Mezuniyet törenine ailesiyle birlikte katılan Hacı Sulak, 1969 yılında Ankara Yüksek Öğretmen Okulu mezunu olduğunu belirterek, aynı zamanda Fen Fakültesi Matematik Bölümü mezunu olduğunu söyledi. 1969 yılında göreve başladığını ifade eden Hacı Sulak, “1970’den itibaren yüksekokullarda ve üniversitede devam ettim. 1976’ya kadar Balıkesir Necatibey Eğitim Enstitüsünde hem matematik öğretmeni, hem de çeşitli idari görevlerde bulundum. 1976-1978 arasında Eskişehir Eğitim Enstitü Müdürlüğünü yaptım. Daha sonra o zamanki adıyla Konya Selçuk Eğitim Enstitüsüne nakil oldum. Çok kısa bir dönem lisede öğretmenlik yaptım. 1980’den itibaren Eğitim Fakültesinin her kademesinde idareci, ana bilim dalı başkanlığı, bölüm başkanlığı, fakülte yönetim kurulu üyeliği ve son 8 sene de öğrenci işlerinden sorumlu dekan yardımcısı olarak çalıştım. 9 Şubat 2014 yılında ise emekli oldum” dedi.
“ÖZEL ÜNİVERSİTEYE GİTMEYİ DÜŞÜNMEDİM VE ARTIK 45 YILLIK HOCALIK YETER DEDİM, NOKTAYI KOYDUM"Meslek hayatının oldukça yoğun geçtiğini de dile getiren Hacı Sulak, “Bu yoğunluktan sonra emekliye çıkınca bir meşgale bulmam lazımdı. Özel üniversiteye gitmeyi düşünmedim ve artık 45 yıllık hocalık yeter dedim, noktayı koydum. 1974 yılında da Ankara Üniversitesi Hukuk Fakültesi sınavlarına girmiştim orayı kazanmıştım. Yoğun meslek hayatımızdan dolayı oraya devam etme imkanımız olmamıştı. Tam emekli olacağım zaman bu af kanunu denk geldi ve Ankara Hukuk Fakültesi’ne kaydımı yaptırdım. Son çıkan kanunla birlikte Konya’ya naklettim.

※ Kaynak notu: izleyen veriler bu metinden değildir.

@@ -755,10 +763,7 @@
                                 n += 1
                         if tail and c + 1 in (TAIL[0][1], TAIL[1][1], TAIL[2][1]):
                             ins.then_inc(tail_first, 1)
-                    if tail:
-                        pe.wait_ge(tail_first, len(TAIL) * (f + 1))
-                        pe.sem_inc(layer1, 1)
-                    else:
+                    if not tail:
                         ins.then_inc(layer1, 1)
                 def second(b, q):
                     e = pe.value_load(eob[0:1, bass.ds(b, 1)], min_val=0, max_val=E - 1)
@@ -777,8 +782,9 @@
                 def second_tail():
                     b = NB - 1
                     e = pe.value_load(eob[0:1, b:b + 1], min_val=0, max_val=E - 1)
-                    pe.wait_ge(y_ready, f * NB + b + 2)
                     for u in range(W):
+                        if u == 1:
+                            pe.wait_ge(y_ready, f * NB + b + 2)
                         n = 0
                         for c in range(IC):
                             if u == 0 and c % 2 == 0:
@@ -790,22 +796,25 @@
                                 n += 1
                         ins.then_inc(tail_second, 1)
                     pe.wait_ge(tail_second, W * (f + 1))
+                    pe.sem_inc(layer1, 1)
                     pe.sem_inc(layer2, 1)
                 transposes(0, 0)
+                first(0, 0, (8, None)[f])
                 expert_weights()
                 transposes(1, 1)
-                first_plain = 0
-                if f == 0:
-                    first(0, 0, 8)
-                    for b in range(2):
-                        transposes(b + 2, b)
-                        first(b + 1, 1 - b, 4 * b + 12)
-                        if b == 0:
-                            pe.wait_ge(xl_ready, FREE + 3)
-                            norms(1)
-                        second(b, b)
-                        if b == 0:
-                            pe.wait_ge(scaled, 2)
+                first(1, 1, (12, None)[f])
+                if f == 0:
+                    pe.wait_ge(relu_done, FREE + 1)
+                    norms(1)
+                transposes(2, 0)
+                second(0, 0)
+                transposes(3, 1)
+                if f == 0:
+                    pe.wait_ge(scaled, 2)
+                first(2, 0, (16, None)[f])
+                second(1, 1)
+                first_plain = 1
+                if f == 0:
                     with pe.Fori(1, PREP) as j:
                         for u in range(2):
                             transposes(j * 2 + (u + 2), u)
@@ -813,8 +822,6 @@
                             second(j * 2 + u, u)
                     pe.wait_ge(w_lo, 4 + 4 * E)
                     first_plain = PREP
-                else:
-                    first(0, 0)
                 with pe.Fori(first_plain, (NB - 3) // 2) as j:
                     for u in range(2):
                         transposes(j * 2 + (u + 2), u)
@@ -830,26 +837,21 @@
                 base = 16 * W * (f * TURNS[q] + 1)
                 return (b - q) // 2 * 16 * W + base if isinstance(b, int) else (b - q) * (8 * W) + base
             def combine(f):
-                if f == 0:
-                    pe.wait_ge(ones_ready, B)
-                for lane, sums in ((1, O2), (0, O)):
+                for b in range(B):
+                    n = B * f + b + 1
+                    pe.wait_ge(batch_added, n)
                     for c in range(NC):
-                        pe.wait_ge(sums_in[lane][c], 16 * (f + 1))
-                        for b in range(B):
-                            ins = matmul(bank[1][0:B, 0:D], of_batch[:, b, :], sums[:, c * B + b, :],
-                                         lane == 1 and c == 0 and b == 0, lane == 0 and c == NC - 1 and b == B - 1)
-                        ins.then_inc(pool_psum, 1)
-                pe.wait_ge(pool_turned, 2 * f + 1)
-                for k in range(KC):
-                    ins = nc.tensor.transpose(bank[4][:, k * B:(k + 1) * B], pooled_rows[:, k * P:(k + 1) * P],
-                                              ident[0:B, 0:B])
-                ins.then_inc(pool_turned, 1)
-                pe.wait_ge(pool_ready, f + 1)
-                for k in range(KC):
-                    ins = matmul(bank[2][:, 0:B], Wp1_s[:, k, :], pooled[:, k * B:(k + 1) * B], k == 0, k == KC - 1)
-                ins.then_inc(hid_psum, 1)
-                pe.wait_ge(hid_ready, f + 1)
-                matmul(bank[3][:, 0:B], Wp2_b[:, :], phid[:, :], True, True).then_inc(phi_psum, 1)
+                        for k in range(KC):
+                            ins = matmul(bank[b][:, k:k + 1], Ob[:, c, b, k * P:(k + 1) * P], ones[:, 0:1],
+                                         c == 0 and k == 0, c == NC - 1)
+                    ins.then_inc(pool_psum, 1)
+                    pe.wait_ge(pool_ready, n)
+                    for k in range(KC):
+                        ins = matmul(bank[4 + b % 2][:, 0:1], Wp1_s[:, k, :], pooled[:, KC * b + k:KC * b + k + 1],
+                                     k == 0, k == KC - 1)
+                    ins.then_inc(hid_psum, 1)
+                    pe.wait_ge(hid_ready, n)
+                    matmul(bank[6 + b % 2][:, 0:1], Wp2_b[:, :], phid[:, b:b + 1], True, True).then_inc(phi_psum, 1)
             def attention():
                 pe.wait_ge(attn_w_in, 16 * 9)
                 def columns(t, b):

Tam öğrenci olarak başka işle meşgul olmadan devam ediyorum. Halimden memnunum. Hem beni boşluğa düşürmemiş oldu, hem de çok geniş şeyler öğrendim, yeni tecrübeler kazandım” diye konuştu.
“BEN ÖĞRENCİ STATÜSÜNÜN DIŞINA ASLA ÇIKMADIM, ASLA HOCALIK ROLÜNE GİRMEDİM"Meslek hayatında da öğrencilerle iletişimi iyi olan bir hoca olduğunu vurgulayan Hacı Sulak, “Hem ben öyle zannediyorum, hem de öğrencilerimin kanaati o. İtiraf etmeliyim ki Hukuk Fakültesi’ne başlarken çok büyük yaş farkı öğrenciler arasında olacağım, acaba diyalog da bir sıkıntı olur mu diye endişeliydim. 4 yılın sonunda öğrenci arkadaşlarımla çok güzel diyaloglar içerisinde olduk. Ben öğrenci statüsünün dışına asla çıkmadım, asla hocalık rolüne girmedim. Öğrenci şapkamı esas aldım. Arkadaşlarımın anlayışıyla çok iyi bir diyaloğumuz var. Başlarken hepsinin amcasıydım ama sonunda hepsinin hocasıyım. Hepsini çok seviyorum. Öğrencilerimizle yardımlaşmamız iyi. Not alışverişlerimiz iyi. Ben memnunum” şeklinde konuştu.
“EŞİMİN HER ZAMAN BANA DESTEĞİ OLDU"Bu durumu ailesinin çok iyi karşıladığını aktaran Hacı Sulak, “Eşimin her zaman bana desteği oldu. Bu 4 yılda gerçekten yoğun çalışmamız gerekiyordu. Hukuk Fakültesi yoğun bir yer. Şimdi bu 4 yılda kendi hayatında fedakarlık yaptı. Gezmeye, ziyarete gitmedi. Ziyaretçi kabul etmedi ve bana hizmet etti. Ben de hakkını verdiğimi zannediyorum. Doktoramı da 46 yaşında bitirdim. Onun için hakikaten okumanın yaşı yok. Yaştan dolayı ister istemez akılda tutma biraz zayıflıyor ama onu da tecrübeyle kapatıyoruz" dedi.